When executed in the browser, webpack needs to know where you'll host the generated bundle. Thus it is able to request additional chunks (when using code splitting) or referenced files loaded via the file-loader or url-loader respectively.
For example: If you configure your http server to host the generated bundle under /assets/ you should write: publicPath: "/assets/"

the publicPath is just used for dev purpose, I was confused at first time I saw this config property, but it makes sense now that I've used webpack for a while
suppose you put all your js source file under src folder, and you config your webpack to build the source file to dist folder with output.path.
But you want to serve your static assets under a more meaningful location like webroot/public/assets, this time you can use out.publicPath='/webroot/public/assets', so that in your html, you can reference your js with <script src="/webroot/public/assets/bundle.js"></script>.
when you request webroot/public/assets/bundle.js the webpack-dev-server will find the js under the dist folder
Update:
thanks for Charlie Martin to correct my answer
original: the publicPath is just used for dev purpose, this is not just for dev purpose
No, this option is useful in the dev server, but its intention is for asynchronously loading script bundles in production. Say you have a very large single page application (for example Facebook). Facebook wouldn't want to serve all of its javascript every time you load the homepage, so it serves only whats needed on the homepage. Then, when you go to your profile, it loads some more javascript for that page with ajax. This option tells it where on your server to load that bundle from

filename specifies the name of file into which all your bundled code is going to get accumulated after going through build step.
path specifies the output directory where the app.js(filename) is going to get saved in the disk. If there is no output directory, webpack is going to create that directory for you.
for example:
module.exports = {
output: {
path: path.resolve("./examples/dist"),
filename: "app.js"
}
}
This will create a directory myproject/examples/dist and under that directory it creates app.js, /myproject/examples/dist/app.js.

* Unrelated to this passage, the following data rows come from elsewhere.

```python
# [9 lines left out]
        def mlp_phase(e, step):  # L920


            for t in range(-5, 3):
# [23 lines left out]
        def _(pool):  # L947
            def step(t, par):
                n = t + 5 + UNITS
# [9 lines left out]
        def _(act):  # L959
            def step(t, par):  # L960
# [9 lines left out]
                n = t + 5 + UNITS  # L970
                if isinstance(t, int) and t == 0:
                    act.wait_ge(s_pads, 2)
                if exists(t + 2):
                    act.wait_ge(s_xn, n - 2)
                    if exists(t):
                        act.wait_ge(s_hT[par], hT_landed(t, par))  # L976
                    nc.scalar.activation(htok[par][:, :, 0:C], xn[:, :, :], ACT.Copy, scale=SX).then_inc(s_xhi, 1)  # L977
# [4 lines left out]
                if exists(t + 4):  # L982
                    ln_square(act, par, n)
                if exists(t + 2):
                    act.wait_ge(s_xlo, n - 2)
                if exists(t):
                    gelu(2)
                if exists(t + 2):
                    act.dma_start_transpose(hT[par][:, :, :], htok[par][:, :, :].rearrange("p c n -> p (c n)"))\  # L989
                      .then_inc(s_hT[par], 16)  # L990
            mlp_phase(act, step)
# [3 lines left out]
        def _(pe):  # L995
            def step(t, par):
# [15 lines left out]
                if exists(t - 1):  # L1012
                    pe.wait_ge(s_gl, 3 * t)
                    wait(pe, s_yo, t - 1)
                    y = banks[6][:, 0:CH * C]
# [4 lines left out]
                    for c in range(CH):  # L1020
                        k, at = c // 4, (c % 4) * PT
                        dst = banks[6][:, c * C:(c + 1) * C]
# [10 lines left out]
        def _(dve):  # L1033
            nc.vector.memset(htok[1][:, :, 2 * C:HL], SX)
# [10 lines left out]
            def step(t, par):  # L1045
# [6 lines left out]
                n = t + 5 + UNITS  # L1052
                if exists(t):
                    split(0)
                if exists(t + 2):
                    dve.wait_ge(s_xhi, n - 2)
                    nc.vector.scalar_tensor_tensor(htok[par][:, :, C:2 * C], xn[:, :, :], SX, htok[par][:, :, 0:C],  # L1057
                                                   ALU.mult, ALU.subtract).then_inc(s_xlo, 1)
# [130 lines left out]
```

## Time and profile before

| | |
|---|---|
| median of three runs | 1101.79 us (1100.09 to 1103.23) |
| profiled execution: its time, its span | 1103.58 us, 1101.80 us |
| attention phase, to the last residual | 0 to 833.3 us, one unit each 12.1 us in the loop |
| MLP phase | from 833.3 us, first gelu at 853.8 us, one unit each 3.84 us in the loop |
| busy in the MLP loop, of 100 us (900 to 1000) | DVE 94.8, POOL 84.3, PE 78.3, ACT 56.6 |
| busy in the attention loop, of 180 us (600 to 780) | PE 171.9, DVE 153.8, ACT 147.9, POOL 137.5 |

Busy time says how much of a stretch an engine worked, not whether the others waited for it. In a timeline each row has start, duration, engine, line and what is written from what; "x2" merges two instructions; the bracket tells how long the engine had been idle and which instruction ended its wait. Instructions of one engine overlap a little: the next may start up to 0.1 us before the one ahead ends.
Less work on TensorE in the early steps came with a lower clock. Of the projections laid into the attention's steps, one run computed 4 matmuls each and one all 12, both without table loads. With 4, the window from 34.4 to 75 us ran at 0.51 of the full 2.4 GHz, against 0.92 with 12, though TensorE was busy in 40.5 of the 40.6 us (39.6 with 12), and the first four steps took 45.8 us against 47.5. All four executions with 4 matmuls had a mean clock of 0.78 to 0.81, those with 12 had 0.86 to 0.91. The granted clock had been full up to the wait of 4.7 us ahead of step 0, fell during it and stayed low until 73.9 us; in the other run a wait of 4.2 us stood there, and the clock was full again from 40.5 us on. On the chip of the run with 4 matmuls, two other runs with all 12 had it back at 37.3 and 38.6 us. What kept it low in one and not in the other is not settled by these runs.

After building, you can browse to myproject/examples/dist/app.js to see the bundled code
publicPath: "What should I put here?"
publicPath specifies the virtual directory in web server from where bundled file, app.js is going to get served up from. Keep in mind, the word server when using publicPath can be either webpack-dev-server or express server or other server that you can use with webpack.
for example
module.exports = {
output: {
path: path.resolve("./examples/dist"),
filename: "app.js",
publicPath: path.resolve("/public/assets/js")
}
}
this configuration tells webpack to bundle all your js files into examples/dist/app.js and write into that file.
publicPath tells webpack-dev-server or express server to serve this bundled file ie examples/dist/app.js from specified virtual location in server ie /public/assets/js. So in your html file, you have to reference this file as
<script src="public/assets/js/app.js"></script>
So in summary, publicPath is like mapping between virtual directory in your server and output directory specified by output.path configuration, Whenever request for file public/assets/js/app.js comes, /examples/dist/app.js file will be served

You can use publicPath to point to the location where you want webpack-dev-server to serve its "virtual" files. The publicPath option will be the same location of the content-build option for webpack-dev-server. webpack-dev-server creates virtual files that it will use when you start it. These virtual files resemble the actual bundled files webpack creates. Basically you will want the --content-base option to point to the directory your index.html is in. Here is an example setup:
//application directory structure
/app/
/build/
/build/index.html
/webpack.config.js
//webpack.config.js
var path = require("path");
module.exports = {
...
output: {
path: path.resolve(__dirname, "build"),
publicPath: "/assets/",
filename: "bundle.js"
}
};
//index.html
<!DOCTYPE>
<html>
...
<script src="assets/bundle.js"></script>
</html>
//starting a webpack-dev-server from the command line
$ webpack-dev-server --content-base build
webpack-dev-server has created a virtual assets folder along with a virtual bundle.js file that it refers to. You can test this by going to localhost:8080/assets/bundle.js then check in your application for these files. They are only generated when you run the webpack-dev-server.

in my case,
i have a cdn,and i am going to place all my processed static files (js,imgs,fonts...) into my cdn,suppose the url is http://my.cdn.com/
so if there is a js file which is the orginal refer url in html is './js/my.js'
it should became http://my.cdn.com/js/my.js in production environment
in that case,what i need to do is just set publicpath equals http://my.cdn.com/
and webpack will automatic add that prefix

There are lots of good answers here, so I'll focus on output.publicPath: 'auto'.
Say when you build your project you get the next folder structure:
dist/blog/index.html
dist/app.js
dist/app.css
dist/index.html
In this case, both our index.html files have to have a correct path to our app.js and app.css (next - assets). Let's consider the next scenarios:
publicPath: '' or publicPath: '/':
When hosted on a server both point to the root of the website (ex. https://localhost:8080/), so everything works fine.
But should you try to open them locally, blog/index.html won't have a correct path to the assets. In case of publicPath: '' assets will be searched in the blog/ folder since that's where the relative path is pointing to. index.html still has the correct path to assets.
And in case of publicPath: '/', / points to the root of the filesystem, so neither of our index.html files will have a correct path to assets.
publicPath: 'auto':
In this case, both our index.html files will have relative paths to the assets. So, blog/index.html will be pointing to ../app.css, and index.html will be pointing to app.css.

The webpack2 documentation explains this in a much cleaner way:
https://webpack.js.org/guides/public-path/#use-cases
webpack has a highly useful configuration that let you specify the base path for all the assets on your application. It's called publicPath.

publicPath is used by webpack for the replacing relative path defined in your css for refering image and font file.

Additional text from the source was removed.